Introduction and Problem Statement

The recent progress in large pre-trained models, such as transformers in NLP and contrastive learning models for vision, has sparked interest in exploring generative pre-training for visual tasks. This paper examines the potential of text-to-image diffusion models, like Imagen and Stable Diffusion, as zero-shot classifiers. The central question is whether these models' generative capabilities correspond to an ability to perform well on classification tasks without additional training.

Methodology: Tuning Generative Models for Classification

The approach applies the denoising diffusion process in diffusion models as a proxy for classification likelihood, a novel perspective for leveraging these models. By noising an image and denoising it conditioned on text prompts for candidate classes, the model evaluates which class prompt results in the best restoration of the original image. Key methodological improvements include:

• Shared Noise Technique: Enhances efficiency by maintaining the same noise realization across classes, reducing variance.
• Pruned Classification: Implements dynamic class pruning using statistical tests to eliminate unlikely classes early in the process, thus reducing computational overhead.

  Figure 1: Zero-Shot Classification using Diffusion Models. We first compute denoising scores for each label prompt across multiple time-steps to generate a scores matrix. We then classify an image by aggregating the scores for each class using a weighting function over the time-steps. The image is assigned the class with the minimum aggregate score.

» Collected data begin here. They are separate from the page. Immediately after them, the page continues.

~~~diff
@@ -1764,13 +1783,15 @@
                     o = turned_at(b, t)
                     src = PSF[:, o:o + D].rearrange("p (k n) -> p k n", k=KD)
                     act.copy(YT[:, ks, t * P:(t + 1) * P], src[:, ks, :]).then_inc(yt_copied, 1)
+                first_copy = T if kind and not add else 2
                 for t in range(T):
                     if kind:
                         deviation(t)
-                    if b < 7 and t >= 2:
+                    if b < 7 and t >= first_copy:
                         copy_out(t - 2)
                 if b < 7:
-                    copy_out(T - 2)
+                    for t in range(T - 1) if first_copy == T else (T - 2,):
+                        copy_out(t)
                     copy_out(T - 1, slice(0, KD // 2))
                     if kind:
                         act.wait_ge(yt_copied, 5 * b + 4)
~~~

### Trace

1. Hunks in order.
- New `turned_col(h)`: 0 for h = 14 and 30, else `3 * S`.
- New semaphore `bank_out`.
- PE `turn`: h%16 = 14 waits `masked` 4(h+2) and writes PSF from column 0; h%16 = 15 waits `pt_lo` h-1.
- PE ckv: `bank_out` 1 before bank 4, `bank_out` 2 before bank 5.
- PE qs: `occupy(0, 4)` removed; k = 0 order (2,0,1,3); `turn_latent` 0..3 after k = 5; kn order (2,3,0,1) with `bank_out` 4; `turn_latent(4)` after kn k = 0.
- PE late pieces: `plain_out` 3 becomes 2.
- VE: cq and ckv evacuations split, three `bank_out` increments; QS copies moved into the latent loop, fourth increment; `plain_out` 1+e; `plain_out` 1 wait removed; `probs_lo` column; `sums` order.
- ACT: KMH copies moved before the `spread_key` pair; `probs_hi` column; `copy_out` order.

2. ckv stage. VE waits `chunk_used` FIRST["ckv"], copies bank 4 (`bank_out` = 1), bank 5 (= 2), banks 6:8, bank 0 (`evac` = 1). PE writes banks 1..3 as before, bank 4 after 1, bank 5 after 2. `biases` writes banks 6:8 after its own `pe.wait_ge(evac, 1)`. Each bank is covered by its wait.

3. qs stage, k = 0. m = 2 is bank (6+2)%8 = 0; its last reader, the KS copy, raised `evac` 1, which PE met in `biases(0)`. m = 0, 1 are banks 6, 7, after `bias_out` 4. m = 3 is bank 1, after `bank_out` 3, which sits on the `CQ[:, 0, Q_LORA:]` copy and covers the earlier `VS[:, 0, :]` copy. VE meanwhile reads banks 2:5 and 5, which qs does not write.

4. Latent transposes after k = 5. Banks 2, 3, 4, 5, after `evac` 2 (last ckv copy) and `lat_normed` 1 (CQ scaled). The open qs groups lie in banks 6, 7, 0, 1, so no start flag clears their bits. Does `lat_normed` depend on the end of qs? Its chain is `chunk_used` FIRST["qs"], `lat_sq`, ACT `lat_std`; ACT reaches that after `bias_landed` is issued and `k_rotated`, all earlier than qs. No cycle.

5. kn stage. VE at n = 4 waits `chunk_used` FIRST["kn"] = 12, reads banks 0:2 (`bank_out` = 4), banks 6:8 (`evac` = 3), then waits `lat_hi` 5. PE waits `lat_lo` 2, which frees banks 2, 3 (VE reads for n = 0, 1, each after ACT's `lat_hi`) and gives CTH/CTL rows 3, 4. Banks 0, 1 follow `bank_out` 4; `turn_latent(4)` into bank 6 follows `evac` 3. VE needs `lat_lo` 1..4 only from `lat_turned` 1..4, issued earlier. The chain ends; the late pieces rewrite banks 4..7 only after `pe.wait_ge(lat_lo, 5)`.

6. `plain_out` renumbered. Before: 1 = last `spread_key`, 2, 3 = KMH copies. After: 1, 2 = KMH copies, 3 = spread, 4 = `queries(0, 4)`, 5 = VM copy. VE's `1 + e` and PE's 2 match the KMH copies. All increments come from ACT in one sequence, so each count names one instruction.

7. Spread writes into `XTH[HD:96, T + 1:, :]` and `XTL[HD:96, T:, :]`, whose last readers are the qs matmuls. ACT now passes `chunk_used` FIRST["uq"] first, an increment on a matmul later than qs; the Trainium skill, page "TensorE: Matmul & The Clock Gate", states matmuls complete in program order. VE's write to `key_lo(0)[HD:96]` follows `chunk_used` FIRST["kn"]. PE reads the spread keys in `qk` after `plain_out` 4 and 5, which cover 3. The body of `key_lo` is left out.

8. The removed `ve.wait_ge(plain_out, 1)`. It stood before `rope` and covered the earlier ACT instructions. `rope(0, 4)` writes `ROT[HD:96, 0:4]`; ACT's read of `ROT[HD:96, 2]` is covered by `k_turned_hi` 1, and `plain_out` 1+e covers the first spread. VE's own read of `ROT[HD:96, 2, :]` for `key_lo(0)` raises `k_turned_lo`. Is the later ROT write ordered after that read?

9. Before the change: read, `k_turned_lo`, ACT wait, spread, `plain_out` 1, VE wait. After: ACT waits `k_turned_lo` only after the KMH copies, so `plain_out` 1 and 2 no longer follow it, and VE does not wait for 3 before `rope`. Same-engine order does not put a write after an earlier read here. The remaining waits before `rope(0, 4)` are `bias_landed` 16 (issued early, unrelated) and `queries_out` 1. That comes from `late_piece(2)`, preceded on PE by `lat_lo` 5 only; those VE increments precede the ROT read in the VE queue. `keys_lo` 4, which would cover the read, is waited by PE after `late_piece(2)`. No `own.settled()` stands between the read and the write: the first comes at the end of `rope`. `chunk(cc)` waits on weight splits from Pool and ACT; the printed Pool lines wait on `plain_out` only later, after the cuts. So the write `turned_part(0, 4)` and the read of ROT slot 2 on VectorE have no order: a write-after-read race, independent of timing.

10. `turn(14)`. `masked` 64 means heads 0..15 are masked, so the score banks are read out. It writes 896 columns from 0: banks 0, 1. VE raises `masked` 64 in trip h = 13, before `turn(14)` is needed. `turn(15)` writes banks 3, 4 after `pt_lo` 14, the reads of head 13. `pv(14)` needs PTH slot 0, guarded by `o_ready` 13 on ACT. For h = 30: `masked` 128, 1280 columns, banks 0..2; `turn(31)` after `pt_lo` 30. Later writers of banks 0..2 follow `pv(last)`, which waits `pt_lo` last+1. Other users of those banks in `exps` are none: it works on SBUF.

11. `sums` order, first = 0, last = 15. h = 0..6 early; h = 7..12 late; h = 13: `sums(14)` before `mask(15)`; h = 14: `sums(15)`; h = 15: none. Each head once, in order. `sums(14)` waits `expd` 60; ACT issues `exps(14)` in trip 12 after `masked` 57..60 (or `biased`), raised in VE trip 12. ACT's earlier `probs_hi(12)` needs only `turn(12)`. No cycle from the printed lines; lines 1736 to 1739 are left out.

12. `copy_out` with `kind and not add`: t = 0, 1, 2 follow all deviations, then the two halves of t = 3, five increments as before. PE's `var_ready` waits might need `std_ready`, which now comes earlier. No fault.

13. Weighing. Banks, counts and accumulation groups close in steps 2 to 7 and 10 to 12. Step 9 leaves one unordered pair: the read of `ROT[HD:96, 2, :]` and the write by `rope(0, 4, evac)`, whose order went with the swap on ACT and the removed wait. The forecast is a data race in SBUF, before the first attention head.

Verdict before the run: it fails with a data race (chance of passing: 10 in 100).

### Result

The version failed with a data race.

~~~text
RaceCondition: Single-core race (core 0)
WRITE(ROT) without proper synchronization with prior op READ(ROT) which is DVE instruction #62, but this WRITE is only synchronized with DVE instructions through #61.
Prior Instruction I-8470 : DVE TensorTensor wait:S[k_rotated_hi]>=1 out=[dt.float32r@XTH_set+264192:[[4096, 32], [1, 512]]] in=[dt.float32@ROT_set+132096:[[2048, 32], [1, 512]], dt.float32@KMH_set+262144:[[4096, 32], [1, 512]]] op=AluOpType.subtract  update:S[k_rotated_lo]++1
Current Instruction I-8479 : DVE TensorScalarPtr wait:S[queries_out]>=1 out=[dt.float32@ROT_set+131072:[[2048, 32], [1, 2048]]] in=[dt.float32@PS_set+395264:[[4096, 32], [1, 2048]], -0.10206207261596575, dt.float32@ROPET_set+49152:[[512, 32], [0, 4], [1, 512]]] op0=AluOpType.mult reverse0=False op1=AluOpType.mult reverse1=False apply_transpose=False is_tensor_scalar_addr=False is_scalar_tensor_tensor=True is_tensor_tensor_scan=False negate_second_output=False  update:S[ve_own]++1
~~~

Experimental Setup and Results

The experiments conducted demonstrate compelling results across several benchmarks:

• Image Classification: Imagen and Stable Diffusion show comparable accuracy to CLIP on various datasets, with especially strong performance observed in lower resolution datasets and tasks requiring text recognition.
• Robustness to Conflicting Cues: Both Imagen and Stable Diffusion outperform contemporary models like CLIP and ViT-22B in handling images with conflicting texture and shape cues, as analyzed using the Cue-Conflict dataset.

  Figure 2: Example predictions from Imagen when denoising the same image with different text prompts. Each set of images shows the original, noised, and denoised images for the two classes. The top two rows use ImageNet images and the bottom row uses Cue-Conflict.

Analysis of Results

Limitations and Computational Challenges

While diffusion models were competitive, their use as classifiers remains impractical for large-scale deployment due to computational demands. Significant resources are needed to denoise multiple samples per class, requiring efficiency strategies such as shared noise and adaptive class pruning.

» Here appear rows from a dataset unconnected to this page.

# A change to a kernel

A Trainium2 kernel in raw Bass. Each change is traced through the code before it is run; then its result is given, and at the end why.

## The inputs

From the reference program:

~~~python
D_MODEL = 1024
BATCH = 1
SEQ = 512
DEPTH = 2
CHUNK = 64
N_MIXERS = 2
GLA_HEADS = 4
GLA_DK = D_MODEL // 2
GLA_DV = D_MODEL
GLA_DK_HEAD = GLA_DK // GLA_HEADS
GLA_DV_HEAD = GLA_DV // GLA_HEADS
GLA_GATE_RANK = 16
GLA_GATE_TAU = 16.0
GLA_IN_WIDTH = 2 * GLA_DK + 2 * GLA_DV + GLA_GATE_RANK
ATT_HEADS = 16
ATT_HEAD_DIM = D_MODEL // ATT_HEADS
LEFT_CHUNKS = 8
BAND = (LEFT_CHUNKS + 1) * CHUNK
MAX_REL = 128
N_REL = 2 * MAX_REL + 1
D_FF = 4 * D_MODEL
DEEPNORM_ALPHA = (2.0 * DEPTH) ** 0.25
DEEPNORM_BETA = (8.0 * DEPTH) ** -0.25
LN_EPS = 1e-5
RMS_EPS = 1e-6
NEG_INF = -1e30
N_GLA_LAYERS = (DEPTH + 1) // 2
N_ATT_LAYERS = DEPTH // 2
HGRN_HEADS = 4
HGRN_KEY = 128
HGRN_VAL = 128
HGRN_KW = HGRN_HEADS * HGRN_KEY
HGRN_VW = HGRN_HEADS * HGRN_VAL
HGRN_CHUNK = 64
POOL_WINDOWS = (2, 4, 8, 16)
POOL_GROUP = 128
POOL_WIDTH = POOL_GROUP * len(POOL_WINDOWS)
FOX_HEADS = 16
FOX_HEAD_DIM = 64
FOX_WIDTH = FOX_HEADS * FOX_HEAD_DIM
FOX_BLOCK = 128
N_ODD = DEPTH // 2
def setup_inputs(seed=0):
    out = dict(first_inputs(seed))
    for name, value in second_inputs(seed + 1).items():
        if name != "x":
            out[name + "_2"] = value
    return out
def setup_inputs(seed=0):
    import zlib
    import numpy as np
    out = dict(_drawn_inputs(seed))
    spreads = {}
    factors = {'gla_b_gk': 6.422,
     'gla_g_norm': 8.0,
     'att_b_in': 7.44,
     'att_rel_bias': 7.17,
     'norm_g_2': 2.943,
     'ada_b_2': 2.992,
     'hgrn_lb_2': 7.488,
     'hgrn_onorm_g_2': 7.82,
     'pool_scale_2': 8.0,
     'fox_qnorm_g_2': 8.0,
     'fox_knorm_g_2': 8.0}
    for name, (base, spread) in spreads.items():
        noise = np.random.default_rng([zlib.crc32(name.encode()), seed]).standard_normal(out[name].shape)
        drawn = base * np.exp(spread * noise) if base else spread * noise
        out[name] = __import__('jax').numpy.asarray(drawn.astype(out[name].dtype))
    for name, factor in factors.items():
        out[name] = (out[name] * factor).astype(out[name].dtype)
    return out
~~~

Attribute Binding and Compositional Generalization

The evaluation of attribute binding tasks using synthetic datasets highlights an area where diffusion models excel compared to contrastive methods like CLIP. Their ability to bind attributes, demonstrated in tasks that require compositional generalization, suggests advantages inherent in the way generative models integrate multiple concepts.

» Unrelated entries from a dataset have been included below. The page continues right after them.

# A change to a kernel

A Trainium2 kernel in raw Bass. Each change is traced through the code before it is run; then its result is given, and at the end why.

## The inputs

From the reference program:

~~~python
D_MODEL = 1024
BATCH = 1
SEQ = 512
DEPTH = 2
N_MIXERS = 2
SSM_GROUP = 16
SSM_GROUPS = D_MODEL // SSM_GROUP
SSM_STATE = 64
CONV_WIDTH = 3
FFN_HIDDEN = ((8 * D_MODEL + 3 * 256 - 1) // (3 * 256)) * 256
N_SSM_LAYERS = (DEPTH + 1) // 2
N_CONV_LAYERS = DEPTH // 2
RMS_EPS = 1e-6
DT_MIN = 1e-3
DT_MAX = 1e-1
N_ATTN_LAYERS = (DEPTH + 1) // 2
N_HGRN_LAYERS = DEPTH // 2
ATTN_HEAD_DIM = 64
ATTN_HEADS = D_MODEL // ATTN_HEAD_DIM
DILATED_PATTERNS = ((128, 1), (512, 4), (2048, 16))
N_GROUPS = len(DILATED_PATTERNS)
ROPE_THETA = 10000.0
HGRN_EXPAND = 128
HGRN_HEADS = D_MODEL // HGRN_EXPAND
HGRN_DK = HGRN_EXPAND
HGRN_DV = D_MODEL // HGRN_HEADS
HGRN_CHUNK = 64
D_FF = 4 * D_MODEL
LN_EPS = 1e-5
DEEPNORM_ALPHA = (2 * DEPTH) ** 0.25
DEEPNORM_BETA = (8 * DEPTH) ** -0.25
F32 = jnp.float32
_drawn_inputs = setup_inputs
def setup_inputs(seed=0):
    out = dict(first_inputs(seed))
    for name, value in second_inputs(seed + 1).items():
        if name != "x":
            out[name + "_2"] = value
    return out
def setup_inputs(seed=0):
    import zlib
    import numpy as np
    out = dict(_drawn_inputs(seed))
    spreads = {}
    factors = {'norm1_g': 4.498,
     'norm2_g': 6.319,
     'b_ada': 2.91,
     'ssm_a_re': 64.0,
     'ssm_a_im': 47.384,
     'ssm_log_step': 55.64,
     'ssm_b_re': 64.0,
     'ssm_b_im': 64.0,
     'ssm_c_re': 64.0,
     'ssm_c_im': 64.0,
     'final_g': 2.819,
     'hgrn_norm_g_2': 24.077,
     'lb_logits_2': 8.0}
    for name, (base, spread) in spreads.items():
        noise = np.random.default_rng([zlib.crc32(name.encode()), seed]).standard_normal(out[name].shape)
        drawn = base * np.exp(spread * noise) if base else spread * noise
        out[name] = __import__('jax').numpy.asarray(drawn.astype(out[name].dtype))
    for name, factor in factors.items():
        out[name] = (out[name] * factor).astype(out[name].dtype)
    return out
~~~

Figure 3: Examples of the synthetic-data attribute binding tasks. We explored more sophisticated prompts than in the figure (e.g., ``A blender rendering of two objects, one of which is a yellow sphere."), but they didn't substantially change results.

Conclusion and Future Directions

Text-to-image diffusion models show promise beyond image generation, particularly in zero-shot classification. Their competitive performance with established models and robustness to texture-shape conflicts suggest untapped potential in generative pre-training for vision tasks. However, practical deployment necessitates addressing computational inefficiencies. Future work could explore fine-tuning diffusion models for specific tasks, scaling laws comparisons, and further evaluation on diverse manipulations to fully understand their capabilities in compositional tasks.